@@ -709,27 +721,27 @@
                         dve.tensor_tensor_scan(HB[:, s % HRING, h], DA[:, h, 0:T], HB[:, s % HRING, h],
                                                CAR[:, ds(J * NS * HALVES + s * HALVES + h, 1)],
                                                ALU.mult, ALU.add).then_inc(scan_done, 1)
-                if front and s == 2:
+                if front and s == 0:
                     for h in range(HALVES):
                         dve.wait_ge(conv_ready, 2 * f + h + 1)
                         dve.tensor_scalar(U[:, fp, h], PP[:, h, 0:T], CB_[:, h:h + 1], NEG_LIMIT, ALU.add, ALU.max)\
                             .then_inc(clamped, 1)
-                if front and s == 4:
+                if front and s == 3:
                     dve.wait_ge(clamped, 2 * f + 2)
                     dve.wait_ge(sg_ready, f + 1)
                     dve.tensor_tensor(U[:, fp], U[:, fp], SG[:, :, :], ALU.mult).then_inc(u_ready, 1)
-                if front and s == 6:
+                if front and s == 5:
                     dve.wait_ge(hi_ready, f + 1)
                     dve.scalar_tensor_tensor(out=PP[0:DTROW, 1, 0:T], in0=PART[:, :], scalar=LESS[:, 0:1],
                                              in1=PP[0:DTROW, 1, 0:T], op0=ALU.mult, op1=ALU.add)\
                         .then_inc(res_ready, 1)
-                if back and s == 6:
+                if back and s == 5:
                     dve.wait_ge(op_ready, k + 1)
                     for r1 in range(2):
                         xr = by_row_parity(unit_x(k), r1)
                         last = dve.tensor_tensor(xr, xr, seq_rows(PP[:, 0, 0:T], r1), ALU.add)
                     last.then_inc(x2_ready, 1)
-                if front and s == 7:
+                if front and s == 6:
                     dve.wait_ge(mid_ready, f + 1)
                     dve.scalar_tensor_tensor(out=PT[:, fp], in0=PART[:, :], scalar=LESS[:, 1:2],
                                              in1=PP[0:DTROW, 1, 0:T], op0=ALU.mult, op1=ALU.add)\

*****

* [The task]: The answer is to be the lines from the one holding "last.then_inc(x2_ready, 1)" through the end of the data above, transcribed character for character, both ends included.

* [Answer box]:
                     last.then_inc(x2_ready, 1)
-                if front and s == 7:
+                if front and s == 6:
                     dve.wait_ge(mid_ready, f + 1)
                     dve.scalar_tensor_tensor(out=PT[:, fp], in0=PART[:, :], scalar=LESS[:, 1:2],
                                              in1=PP[0:DTROW, 1, 0:T], op0=ALU.mult, op1=ALU.add)\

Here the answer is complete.